Surface profilometry is a measurement method used to measure the topography of a surface. Surface profilometry involves measuring the topography of the sample's surface with a range of methods including contact microscopy, optical microscopy, and confocal microscopy. The AFM, a descendant of the profilometer, is a recent development in metrology and represents a step forward in surface topography. AFM uses nanoscale physical forces to determine the surface topography of a sample.

Contact Profilometry

Among the many applications of surface profilometry, the contact measurement method is the most popular. It uses a diamond-tipped stylus to measure surface topography and texture. The measurements are often made after the films have been spin-coated or magnetron sputtered. Depth profiling, which is also commonly performed with profilometers, uses these height measurements to characterize surfaces.

Optical Profilometry

The basic principle of optical profilometry for surface measurement is that the light used to illuminate the specimen must be parallel to the sample's axis. Optical measurements are not possible when the light is highly angled. Filtering is needed to remove non-linear, macro shapes, and the distance between the sample and the objective lens must be short enough to bring the surface angle into focus. However, even in these conditions, it is difficult to determine the angular distribution of the sample due to the closeness of the optics.

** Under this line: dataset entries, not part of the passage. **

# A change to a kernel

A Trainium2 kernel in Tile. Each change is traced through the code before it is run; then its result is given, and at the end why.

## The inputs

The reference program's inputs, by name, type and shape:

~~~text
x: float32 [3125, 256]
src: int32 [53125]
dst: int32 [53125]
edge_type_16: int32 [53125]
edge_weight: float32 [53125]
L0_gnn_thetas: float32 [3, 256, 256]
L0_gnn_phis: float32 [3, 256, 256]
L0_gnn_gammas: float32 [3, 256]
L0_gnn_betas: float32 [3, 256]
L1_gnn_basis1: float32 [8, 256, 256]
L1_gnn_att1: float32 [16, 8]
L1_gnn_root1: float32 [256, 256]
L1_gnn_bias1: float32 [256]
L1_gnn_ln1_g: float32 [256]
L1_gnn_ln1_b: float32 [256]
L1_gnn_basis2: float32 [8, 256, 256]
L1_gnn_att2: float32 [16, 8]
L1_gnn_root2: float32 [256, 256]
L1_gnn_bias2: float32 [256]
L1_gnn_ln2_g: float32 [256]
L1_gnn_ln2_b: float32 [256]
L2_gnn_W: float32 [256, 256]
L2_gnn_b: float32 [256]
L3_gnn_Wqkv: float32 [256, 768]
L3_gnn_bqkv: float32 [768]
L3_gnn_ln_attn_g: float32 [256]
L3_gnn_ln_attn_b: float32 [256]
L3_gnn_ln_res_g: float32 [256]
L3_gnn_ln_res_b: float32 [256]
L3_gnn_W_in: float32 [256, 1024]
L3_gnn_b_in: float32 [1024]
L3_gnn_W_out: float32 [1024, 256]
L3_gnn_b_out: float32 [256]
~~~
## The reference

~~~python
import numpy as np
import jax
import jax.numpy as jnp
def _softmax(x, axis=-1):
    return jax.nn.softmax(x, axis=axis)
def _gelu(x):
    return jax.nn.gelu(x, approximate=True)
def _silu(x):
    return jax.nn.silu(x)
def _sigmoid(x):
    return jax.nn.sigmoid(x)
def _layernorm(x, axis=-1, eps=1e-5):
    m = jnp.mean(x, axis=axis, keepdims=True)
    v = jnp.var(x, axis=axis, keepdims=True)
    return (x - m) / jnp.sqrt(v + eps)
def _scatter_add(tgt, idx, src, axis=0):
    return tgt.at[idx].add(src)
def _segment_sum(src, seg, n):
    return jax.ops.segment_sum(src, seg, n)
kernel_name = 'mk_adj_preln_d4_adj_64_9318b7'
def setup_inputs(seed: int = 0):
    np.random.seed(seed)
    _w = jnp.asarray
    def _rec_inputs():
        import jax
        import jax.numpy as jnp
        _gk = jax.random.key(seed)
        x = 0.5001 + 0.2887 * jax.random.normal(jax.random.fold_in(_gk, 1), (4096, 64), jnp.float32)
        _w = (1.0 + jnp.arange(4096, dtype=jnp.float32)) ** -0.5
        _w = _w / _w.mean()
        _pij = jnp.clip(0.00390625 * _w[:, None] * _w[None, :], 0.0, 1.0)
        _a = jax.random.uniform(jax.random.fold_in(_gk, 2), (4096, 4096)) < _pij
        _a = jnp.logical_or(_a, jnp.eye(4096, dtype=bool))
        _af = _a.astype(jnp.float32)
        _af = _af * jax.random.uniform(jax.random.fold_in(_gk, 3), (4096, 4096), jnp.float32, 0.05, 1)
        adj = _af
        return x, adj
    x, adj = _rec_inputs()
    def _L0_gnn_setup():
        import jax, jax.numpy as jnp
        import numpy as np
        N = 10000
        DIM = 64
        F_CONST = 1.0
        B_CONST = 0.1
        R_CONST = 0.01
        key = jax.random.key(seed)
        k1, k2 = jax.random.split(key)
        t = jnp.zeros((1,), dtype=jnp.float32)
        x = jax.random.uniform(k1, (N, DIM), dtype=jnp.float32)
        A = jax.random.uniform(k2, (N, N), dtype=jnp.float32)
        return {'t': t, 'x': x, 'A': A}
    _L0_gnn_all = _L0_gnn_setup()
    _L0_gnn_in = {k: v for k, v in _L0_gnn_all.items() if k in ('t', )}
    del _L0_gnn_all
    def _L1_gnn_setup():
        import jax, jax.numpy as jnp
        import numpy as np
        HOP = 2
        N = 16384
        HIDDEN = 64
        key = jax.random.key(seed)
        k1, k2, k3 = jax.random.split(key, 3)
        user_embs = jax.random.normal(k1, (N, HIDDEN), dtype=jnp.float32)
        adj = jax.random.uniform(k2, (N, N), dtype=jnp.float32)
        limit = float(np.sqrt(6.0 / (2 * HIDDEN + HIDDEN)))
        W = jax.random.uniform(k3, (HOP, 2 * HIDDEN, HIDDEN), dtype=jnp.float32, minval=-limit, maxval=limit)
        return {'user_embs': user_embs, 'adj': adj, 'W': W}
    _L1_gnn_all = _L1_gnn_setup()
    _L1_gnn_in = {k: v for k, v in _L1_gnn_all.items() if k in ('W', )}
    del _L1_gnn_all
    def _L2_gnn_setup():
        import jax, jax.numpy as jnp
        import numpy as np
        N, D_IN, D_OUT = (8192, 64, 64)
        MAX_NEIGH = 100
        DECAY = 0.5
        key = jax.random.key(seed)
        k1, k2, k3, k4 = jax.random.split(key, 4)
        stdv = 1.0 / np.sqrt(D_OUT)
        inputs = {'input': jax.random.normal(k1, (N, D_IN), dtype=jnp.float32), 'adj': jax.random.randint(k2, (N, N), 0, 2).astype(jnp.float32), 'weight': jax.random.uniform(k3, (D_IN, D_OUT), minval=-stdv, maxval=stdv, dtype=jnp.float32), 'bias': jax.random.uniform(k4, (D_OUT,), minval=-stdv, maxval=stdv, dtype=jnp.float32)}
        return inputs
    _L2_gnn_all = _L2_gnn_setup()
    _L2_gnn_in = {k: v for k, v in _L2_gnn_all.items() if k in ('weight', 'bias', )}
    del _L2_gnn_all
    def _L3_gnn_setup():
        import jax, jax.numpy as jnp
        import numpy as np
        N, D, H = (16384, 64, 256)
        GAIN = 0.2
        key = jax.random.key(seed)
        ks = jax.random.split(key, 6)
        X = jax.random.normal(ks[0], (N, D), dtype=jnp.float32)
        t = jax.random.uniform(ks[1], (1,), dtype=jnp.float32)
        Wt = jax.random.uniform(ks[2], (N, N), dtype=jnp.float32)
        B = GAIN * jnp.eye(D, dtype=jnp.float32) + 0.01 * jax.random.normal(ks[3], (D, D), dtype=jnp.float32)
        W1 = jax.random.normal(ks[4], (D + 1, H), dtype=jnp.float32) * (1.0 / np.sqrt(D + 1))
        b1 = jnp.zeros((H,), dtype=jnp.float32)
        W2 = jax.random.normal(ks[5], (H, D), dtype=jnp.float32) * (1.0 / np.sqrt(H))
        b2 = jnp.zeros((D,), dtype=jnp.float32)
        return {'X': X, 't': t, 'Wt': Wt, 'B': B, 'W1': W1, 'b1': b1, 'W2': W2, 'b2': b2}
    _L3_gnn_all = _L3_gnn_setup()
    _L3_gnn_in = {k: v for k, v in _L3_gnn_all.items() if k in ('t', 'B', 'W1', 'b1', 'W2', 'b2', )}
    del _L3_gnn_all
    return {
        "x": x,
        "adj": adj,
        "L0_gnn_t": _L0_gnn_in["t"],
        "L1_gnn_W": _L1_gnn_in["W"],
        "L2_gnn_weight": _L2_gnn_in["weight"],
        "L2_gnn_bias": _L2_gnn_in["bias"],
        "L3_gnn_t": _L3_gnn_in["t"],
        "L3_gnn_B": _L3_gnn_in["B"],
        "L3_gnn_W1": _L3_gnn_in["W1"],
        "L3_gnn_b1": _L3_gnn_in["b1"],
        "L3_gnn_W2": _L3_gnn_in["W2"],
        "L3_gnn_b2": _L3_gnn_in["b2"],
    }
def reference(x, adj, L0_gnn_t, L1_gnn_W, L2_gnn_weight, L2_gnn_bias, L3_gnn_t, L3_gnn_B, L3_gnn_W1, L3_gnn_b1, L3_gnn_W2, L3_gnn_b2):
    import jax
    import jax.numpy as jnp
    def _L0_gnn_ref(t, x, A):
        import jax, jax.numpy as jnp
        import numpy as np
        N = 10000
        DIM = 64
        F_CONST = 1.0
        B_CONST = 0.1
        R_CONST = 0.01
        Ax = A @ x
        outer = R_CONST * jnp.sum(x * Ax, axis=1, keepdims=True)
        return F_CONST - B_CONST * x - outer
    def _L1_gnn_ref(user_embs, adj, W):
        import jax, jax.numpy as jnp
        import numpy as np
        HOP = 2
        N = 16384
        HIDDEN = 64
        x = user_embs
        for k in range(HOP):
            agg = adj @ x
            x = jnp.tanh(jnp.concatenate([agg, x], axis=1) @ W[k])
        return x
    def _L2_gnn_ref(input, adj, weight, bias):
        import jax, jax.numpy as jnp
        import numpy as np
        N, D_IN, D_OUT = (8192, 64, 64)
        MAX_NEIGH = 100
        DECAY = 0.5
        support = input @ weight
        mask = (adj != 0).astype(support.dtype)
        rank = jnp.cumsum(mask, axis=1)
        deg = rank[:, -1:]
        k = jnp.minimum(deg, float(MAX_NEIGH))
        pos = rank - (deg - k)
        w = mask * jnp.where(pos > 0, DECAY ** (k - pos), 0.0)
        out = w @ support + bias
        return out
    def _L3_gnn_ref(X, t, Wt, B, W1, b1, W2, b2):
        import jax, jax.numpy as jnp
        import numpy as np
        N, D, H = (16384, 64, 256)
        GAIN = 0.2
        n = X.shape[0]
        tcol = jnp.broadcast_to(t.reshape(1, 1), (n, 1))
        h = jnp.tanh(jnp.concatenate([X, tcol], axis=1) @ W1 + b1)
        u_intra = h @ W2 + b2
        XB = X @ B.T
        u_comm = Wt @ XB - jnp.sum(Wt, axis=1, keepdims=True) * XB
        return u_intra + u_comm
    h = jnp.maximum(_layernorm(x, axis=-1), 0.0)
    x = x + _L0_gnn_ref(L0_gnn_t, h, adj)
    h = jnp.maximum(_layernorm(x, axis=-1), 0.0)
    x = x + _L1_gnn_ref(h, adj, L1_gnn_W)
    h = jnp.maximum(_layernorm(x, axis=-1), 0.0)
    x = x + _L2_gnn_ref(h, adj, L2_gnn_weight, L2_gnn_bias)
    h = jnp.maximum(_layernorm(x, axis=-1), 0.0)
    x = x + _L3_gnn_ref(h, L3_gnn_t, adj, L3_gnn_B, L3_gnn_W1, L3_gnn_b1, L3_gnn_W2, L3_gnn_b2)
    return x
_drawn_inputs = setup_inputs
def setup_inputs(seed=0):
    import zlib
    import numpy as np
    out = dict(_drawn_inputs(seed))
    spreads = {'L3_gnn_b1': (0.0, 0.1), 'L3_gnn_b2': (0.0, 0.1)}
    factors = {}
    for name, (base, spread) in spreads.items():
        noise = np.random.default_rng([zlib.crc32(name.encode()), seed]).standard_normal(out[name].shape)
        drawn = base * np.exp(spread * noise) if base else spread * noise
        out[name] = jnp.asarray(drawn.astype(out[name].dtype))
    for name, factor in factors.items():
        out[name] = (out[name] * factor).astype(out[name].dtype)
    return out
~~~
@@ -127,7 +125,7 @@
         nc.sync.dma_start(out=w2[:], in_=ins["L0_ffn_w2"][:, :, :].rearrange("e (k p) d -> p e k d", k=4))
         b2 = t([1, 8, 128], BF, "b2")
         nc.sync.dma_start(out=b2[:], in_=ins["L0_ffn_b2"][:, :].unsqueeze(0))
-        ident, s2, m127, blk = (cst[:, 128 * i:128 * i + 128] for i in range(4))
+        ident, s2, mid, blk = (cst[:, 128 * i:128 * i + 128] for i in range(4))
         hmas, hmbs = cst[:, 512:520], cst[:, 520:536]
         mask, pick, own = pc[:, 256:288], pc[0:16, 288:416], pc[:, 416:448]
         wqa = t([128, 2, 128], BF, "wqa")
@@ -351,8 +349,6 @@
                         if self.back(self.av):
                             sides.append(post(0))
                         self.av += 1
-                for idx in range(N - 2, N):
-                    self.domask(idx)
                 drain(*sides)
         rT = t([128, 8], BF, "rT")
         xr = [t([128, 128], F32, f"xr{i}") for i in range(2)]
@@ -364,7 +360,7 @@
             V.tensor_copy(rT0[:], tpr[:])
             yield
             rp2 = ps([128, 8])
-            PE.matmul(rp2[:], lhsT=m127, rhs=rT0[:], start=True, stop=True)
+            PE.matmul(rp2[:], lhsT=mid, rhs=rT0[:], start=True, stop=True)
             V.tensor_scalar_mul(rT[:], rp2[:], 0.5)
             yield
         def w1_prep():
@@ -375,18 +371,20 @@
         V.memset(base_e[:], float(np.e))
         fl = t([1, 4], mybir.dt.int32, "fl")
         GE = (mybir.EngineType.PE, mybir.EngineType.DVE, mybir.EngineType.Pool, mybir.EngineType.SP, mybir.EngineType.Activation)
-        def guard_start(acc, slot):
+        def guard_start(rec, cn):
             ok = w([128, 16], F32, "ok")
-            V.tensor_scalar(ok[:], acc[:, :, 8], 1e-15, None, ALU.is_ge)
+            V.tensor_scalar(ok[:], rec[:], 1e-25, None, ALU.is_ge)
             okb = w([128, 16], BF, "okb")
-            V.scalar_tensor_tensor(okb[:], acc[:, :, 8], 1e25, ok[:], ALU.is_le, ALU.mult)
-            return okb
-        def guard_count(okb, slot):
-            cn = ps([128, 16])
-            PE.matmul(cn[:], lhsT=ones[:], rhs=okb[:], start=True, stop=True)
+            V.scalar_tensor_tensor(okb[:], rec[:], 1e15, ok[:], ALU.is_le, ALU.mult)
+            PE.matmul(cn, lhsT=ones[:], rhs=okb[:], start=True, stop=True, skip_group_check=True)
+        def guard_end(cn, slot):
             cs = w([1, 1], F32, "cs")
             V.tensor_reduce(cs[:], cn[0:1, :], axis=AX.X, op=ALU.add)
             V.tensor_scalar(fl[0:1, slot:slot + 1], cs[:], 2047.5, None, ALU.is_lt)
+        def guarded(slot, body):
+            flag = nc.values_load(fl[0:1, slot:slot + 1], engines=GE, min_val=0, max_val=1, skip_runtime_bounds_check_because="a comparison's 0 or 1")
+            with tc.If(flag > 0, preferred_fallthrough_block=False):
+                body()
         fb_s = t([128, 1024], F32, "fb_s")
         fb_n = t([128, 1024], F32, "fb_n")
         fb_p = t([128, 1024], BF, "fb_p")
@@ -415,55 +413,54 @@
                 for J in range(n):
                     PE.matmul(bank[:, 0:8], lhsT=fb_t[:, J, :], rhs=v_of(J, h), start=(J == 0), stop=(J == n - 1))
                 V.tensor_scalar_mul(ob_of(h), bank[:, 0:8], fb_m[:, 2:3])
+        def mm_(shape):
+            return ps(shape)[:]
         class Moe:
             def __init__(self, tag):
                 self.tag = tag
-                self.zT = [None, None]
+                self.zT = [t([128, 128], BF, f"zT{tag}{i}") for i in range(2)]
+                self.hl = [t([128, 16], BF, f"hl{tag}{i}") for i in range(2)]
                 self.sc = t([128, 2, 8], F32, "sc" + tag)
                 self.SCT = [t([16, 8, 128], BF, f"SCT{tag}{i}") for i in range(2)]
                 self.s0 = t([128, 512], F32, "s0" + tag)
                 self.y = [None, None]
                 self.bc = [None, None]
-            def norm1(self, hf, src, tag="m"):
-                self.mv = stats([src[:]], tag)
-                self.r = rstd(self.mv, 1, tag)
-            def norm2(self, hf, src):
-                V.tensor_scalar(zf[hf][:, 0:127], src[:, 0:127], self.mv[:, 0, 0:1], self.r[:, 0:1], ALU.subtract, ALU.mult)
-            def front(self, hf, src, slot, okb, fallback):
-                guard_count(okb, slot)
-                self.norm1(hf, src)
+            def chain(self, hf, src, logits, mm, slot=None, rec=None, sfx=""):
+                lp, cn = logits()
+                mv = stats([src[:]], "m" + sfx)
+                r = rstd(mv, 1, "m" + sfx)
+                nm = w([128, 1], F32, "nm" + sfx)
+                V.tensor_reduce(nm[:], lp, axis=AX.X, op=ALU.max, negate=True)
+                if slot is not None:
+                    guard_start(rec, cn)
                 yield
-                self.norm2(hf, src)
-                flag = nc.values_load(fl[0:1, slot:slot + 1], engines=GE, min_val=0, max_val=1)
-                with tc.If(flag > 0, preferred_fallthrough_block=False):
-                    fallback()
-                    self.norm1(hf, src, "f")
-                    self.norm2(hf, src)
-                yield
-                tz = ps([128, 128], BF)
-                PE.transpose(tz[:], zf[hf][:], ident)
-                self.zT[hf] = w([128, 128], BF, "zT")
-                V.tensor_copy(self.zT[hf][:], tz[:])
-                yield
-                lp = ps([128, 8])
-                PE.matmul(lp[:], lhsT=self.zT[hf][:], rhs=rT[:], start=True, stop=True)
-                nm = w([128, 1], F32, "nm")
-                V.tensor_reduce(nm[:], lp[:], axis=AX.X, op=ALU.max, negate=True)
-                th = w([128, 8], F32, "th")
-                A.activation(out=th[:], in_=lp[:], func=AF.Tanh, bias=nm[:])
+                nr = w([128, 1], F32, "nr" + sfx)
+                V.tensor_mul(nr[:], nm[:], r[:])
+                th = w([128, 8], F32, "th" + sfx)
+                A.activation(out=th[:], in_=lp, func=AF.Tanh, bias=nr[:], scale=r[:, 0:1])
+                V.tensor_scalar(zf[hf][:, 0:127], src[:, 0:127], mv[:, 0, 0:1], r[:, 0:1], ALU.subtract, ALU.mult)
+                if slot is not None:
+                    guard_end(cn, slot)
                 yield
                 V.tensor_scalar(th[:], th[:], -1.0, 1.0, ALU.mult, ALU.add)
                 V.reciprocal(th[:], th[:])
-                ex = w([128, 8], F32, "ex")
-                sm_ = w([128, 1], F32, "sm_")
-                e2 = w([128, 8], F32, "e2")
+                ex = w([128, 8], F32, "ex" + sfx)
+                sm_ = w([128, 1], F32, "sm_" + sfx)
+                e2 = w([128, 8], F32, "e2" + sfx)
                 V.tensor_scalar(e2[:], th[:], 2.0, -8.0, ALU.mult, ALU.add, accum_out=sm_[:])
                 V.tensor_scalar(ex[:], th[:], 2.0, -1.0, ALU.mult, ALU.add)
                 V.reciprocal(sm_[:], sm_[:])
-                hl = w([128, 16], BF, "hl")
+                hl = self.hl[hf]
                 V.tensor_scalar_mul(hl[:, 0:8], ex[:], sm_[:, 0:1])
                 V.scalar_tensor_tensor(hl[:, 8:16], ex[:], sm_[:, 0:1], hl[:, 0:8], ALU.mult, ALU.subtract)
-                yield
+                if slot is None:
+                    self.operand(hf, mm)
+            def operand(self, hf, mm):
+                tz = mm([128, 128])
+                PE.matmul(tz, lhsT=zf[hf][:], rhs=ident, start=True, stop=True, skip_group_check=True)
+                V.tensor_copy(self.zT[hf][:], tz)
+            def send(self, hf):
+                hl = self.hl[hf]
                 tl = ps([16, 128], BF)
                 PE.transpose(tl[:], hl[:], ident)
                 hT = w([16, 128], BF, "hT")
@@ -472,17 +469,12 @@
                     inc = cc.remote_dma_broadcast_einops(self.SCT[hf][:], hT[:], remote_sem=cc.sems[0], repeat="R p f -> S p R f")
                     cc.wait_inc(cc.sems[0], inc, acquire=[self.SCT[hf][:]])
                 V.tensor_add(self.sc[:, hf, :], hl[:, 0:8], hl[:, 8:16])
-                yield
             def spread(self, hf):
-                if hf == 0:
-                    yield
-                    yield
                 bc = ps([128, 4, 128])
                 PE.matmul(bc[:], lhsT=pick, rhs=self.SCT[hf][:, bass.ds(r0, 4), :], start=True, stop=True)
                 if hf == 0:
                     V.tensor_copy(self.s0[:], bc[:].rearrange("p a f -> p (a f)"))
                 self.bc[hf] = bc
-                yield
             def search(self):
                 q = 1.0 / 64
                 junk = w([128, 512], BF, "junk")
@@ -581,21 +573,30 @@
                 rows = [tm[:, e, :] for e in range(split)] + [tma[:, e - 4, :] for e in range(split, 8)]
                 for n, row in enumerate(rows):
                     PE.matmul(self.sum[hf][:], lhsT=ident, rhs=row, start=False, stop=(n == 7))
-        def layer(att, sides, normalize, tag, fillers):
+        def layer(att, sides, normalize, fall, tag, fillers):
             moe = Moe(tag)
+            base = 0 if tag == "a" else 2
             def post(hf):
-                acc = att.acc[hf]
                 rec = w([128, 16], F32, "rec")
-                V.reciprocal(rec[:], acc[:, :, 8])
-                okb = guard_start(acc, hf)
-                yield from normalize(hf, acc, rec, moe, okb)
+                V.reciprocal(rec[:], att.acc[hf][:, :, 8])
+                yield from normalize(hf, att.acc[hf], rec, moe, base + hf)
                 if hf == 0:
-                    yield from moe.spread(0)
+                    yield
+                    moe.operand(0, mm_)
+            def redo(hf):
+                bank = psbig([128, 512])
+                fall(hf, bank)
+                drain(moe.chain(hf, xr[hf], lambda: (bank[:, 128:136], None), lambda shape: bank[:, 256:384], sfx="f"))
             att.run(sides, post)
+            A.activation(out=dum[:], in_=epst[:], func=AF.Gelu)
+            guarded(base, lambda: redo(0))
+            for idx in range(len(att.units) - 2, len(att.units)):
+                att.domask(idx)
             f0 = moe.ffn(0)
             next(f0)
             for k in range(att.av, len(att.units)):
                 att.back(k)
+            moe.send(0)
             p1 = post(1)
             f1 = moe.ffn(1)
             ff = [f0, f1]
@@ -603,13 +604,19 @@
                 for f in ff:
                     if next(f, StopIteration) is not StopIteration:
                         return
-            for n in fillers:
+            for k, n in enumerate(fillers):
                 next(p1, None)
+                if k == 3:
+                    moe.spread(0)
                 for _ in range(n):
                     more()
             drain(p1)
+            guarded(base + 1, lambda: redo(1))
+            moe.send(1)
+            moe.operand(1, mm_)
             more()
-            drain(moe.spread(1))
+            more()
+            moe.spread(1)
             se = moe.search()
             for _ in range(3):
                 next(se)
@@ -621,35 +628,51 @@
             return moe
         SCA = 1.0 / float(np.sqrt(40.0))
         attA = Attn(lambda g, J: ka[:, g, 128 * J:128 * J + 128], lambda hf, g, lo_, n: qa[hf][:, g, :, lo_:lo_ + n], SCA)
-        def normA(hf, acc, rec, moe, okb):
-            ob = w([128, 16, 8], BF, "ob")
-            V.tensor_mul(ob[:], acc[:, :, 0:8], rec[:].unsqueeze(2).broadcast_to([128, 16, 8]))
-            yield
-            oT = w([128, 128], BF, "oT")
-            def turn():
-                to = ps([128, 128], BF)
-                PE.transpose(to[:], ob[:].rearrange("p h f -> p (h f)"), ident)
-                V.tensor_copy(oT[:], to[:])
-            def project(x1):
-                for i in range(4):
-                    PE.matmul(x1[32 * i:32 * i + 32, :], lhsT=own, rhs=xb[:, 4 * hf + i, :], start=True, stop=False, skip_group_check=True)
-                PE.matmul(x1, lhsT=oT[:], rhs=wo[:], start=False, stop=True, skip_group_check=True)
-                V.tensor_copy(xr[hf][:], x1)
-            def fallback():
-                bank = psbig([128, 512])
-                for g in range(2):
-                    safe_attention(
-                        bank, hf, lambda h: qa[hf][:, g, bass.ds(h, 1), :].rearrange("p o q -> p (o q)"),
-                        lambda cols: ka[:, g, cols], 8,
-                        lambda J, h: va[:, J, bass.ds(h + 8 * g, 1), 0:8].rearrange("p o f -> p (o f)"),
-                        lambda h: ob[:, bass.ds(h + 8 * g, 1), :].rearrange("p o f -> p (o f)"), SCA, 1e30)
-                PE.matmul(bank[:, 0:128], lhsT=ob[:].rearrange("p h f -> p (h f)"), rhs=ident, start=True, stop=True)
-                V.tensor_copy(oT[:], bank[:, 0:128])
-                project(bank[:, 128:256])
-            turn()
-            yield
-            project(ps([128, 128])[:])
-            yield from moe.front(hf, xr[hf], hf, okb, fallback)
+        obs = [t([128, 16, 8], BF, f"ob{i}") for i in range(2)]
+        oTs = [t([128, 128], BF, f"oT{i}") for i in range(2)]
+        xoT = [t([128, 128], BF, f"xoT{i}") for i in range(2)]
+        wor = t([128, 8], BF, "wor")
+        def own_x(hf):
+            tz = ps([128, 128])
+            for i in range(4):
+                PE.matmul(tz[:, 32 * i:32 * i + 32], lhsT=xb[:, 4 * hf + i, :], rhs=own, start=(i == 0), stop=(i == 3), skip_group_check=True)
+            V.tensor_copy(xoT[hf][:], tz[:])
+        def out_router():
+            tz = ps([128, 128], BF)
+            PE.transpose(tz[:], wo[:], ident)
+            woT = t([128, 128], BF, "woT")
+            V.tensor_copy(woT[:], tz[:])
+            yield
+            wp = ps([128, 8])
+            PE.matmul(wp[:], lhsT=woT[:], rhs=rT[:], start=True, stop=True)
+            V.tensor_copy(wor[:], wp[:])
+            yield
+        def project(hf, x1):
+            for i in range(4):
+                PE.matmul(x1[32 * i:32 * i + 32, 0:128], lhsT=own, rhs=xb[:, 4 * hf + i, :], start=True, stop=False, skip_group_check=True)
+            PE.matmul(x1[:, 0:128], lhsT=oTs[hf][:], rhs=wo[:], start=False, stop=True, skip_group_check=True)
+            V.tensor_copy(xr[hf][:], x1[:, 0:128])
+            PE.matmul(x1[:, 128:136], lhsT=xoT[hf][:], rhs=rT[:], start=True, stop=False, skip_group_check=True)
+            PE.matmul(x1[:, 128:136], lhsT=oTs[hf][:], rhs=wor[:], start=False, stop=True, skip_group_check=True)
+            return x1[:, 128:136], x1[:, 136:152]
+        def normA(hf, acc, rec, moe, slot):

Diamond Stylus Profilometry

Diagonal and vertical surface variation measurements are obtained using diamond stylus profilometry. The technique requires a stylus with a tip that is moved vertically over a sample while lateral movements are performed with a diamond shim. Stylus profilometry allows the measurement of a wide range of surface characteristics, from surface roughness to the size of feature sizes. A typical profilometer can measure surface features and variations as small as one micrometer in height. The measurement process is controlled by the sampling rate and the scan speed.